Data entries:

•••••

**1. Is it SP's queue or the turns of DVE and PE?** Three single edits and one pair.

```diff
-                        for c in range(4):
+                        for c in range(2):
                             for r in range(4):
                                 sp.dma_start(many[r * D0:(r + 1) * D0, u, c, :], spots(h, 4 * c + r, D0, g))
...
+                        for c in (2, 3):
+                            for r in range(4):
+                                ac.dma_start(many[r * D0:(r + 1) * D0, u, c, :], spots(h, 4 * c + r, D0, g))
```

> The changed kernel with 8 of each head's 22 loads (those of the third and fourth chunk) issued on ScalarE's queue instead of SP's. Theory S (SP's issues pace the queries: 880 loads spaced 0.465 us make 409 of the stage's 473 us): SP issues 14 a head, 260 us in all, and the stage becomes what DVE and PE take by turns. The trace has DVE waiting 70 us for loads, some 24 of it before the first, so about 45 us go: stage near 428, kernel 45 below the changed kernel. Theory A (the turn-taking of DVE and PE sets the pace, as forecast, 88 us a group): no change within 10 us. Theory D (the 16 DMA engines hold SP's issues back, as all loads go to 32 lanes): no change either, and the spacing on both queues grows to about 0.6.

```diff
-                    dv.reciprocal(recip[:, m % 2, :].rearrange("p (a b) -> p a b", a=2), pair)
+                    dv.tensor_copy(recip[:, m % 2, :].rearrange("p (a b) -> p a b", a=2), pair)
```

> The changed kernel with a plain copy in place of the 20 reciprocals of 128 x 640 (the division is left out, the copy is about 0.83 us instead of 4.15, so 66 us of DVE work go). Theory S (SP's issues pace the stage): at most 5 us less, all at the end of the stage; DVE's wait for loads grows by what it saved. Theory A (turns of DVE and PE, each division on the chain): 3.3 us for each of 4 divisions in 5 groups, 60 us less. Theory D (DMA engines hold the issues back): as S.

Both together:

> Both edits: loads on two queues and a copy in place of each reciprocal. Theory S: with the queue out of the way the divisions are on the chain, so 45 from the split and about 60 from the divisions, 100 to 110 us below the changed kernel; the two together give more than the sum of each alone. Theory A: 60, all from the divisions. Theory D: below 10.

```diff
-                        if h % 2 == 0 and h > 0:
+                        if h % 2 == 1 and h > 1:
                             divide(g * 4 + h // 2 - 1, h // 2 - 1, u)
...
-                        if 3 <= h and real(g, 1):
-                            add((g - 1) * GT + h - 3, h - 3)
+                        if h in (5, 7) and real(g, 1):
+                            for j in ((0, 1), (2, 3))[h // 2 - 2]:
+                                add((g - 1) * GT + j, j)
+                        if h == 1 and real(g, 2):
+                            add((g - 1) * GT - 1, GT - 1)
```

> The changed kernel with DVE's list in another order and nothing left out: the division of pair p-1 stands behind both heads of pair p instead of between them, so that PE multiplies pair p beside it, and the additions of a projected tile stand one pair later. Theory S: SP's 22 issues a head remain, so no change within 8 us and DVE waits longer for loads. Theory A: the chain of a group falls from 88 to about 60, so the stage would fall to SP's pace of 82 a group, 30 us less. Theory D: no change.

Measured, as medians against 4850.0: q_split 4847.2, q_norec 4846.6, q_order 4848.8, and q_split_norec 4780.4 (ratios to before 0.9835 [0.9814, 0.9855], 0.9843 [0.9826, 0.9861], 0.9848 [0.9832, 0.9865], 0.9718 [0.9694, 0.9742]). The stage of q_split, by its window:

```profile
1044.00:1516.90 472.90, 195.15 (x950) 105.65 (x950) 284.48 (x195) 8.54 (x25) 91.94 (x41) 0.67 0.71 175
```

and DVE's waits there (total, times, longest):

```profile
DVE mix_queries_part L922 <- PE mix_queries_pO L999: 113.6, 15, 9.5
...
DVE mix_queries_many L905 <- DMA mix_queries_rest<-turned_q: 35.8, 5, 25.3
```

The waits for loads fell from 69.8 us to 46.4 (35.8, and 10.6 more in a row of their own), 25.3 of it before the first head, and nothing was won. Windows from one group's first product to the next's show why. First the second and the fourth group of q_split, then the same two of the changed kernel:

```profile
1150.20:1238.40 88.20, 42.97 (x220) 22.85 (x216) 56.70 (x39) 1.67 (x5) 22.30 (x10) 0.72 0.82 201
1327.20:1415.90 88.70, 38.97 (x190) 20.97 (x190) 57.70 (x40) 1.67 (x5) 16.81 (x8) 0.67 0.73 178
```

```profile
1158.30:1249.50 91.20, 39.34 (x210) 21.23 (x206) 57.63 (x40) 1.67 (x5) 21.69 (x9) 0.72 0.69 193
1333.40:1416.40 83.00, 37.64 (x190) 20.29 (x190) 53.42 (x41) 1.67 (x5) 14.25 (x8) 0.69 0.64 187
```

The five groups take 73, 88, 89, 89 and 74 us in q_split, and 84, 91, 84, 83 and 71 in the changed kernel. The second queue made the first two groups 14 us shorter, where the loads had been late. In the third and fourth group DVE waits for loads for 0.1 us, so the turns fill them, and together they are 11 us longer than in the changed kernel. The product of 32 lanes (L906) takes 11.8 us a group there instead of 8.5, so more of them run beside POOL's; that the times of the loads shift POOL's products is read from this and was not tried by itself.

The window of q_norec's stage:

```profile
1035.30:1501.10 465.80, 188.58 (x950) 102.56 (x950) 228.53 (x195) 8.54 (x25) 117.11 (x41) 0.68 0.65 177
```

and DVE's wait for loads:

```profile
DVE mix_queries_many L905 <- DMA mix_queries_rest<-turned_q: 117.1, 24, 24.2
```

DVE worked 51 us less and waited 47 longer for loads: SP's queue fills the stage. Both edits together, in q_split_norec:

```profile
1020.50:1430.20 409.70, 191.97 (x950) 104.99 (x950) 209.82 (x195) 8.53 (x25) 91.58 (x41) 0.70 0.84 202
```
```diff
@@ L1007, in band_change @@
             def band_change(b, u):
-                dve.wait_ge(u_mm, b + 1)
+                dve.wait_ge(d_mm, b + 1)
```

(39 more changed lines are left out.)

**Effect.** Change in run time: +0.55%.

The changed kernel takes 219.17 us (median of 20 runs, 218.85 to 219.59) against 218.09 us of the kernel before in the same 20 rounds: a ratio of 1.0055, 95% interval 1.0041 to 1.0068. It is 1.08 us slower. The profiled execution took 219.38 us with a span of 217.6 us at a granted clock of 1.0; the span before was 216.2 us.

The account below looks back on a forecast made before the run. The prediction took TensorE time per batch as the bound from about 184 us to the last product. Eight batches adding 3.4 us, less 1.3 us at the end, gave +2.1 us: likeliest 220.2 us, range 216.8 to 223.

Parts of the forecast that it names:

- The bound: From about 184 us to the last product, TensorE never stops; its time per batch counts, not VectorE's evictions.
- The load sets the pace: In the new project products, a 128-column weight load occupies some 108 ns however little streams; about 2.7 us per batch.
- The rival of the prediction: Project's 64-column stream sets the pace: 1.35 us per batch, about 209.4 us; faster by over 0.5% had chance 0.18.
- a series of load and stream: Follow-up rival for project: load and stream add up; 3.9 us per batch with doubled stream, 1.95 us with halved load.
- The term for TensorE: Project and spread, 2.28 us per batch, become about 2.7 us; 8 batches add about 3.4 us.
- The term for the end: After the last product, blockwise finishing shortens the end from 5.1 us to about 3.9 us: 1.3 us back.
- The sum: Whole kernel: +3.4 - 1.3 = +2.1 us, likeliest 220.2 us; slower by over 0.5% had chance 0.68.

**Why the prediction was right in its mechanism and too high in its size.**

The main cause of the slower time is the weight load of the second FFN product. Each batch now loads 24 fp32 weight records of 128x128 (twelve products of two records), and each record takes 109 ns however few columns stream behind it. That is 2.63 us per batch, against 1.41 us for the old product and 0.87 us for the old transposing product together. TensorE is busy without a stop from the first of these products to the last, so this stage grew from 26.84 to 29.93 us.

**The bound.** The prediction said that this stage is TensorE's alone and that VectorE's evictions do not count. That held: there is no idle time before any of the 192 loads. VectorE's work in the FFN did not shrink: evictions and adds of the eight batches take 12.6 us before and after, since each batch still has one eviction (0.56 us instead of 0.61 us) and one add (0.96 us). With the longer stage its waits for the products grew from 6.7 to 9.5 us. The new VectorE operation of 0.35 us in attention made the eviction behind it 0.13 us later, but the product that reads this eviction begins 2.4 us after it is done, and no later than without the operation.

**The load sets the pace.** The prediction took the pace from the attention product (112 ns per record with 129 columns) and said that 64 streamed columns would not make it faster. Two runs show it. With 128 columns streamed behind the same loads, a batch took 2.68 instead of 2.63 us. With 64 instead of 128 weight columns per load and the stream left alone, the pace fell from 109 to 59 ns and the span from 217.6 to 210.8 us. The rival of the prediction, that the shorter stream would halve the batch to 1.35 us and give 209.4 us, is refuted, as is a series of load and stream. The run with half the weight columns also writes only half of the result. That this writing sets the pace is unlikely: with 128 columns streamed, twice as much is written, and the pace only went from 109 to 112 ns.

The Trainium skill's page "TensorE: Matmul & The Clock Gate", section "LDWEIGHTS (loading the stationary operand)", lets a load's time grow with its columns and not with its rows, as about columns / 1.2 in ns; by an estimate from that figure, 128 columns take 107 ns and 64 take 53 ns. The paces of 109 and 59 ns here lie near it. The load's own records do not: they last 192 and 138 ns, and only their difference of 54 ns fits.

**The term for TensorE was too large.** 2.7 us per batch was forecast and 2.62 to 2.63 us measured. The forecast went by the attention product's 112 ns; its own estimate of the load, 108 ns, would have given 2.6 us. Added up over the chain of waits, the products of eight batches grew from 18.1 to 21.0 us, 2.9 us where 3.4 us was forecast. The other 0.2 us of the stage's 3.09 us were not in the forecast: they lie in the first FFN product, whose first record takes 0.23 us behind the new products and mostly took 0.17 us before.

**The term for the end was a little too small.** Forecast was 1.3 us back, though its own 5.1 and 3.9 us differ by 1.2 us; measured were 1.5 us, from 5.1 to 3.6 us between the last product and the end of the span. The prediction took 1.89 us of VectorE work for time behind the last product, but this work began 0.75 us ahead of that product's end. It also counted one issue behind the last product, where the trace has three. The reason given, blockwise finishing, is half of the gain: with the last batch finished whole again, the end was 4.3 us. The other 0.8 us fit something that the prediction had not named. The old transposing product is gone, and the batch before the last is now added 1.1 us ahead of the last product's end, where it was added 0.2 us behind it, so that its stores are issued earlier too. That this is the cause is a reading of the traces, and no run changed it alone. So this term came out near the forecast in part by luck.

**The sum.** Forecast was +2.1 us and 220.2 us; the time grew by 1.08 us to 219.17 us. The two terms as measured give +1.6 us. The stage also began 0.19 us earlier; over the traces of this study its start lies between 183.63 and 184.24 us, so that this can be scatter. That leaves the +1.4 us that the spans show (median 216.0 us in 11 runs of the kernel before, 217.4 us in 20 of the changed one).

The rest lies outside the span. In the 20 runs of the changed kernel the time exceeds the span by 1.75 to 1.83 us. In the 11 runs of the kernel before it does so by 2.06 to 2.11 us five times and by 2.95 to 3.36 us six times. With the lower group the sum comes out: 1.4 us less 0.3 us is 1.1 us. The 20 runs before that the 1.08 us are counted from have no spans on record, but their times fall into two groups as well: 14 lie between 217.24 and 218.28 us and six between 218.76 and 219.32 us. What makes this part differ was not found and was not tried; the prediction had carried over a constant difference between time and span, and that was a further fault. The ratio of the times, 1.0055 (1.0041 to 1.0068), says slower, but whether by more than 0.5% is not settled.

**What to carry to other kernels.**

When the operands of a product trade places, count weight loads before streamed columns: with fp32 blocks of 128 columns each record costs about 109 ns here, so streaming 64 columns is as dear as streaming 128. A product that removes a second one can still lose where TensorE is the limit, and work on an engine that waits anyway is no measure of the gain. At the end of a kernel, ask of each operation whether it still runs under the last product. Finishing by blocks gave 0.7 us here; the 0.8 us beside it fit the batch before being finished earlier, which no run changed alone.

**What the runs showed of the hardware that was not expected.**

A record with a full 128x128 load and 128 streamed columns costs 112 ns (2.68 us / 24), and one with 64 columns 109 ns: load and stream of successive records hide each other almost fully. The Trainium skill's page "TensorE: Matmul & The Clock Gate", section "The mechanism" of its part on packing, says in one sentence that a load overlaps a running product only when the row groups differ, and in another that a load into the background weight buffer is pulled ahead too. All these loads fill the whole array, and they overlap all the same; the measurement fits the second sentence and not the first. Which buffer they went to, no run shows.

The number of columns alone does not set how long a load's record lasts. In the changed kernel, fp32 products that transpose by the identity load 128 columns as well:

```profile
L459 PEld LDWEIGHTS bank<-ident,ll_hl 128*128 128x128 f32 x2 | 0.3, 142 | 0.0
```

•••••

INSTRUCTIONS TO FOLLOW: Please give an exact copy of the entries above, from the line with "- The load sets" down to the line with "without the operation.", inclusive, and nothing else.

ANSWER:
- The load sets the pace: In the new project products, a 128-column weight load occupies some 108 ns however little streams; about 2.7 us per batch.
- The rival of the prediction: Project's 64-column stream sets the pace: 1.35 us per batch, about 209.4 us; faster by over 0.5% had chance 0.18.
- a series of load and stream: Follow-up rival for project: load and stream add up; 3.9 us per batch with doubled stream, 1.95 us with halved load.
- The term for TensorE: Project and spread, 2.28 us per batch, become about 2.7 us; 8 batches add about 3.4 us.
- The term for the end: After the last product, blockwise finishing shortens the end from 5.1 us to about 3.9 us: 1.3 us back.
- The sum: Whole kernel: +3.4 - 1.3 = +2.1 us, likeliest 220.2 us; slower by over 0.5% had chance 0.68.

**Why the prediction was right in its mechanism and too high in its size.**

The main cause of the slower time is the weight load of the second FFN product. Each batch now loads 24 fp32 weight records of 128x128 (twelve products of two records), and each record takes 109 ns however few columns stream behind it. That is 2.63 us per batch, against 1.41 us for the old product and 0.87 us for the old transposing product together. TensorE is busy without a stop from the first of these products to the last, so this stage grew from 26.84 to 29.93 us.

**The bound.** The prediction said that this stage is TensorE's alone and that VectorE's evictions do not count. That held: there is no idle time before any of the 192 loads. VectorE's work in the FFN did not shrink: evictions and adds of the eight batches take 12.6 us before and after, since each batch still has one eviction (0.56 us instead of 0.61 us) and one add (0.96 us). With the longer stage its waits for the products grew from 6.7 to 9.5 us. The new VectorE operation of 0.35 us in attention made the eviction behind it 0.13 us later, but the product that reads this eviction begins 2.4 us after it is done, and no later than without the operation.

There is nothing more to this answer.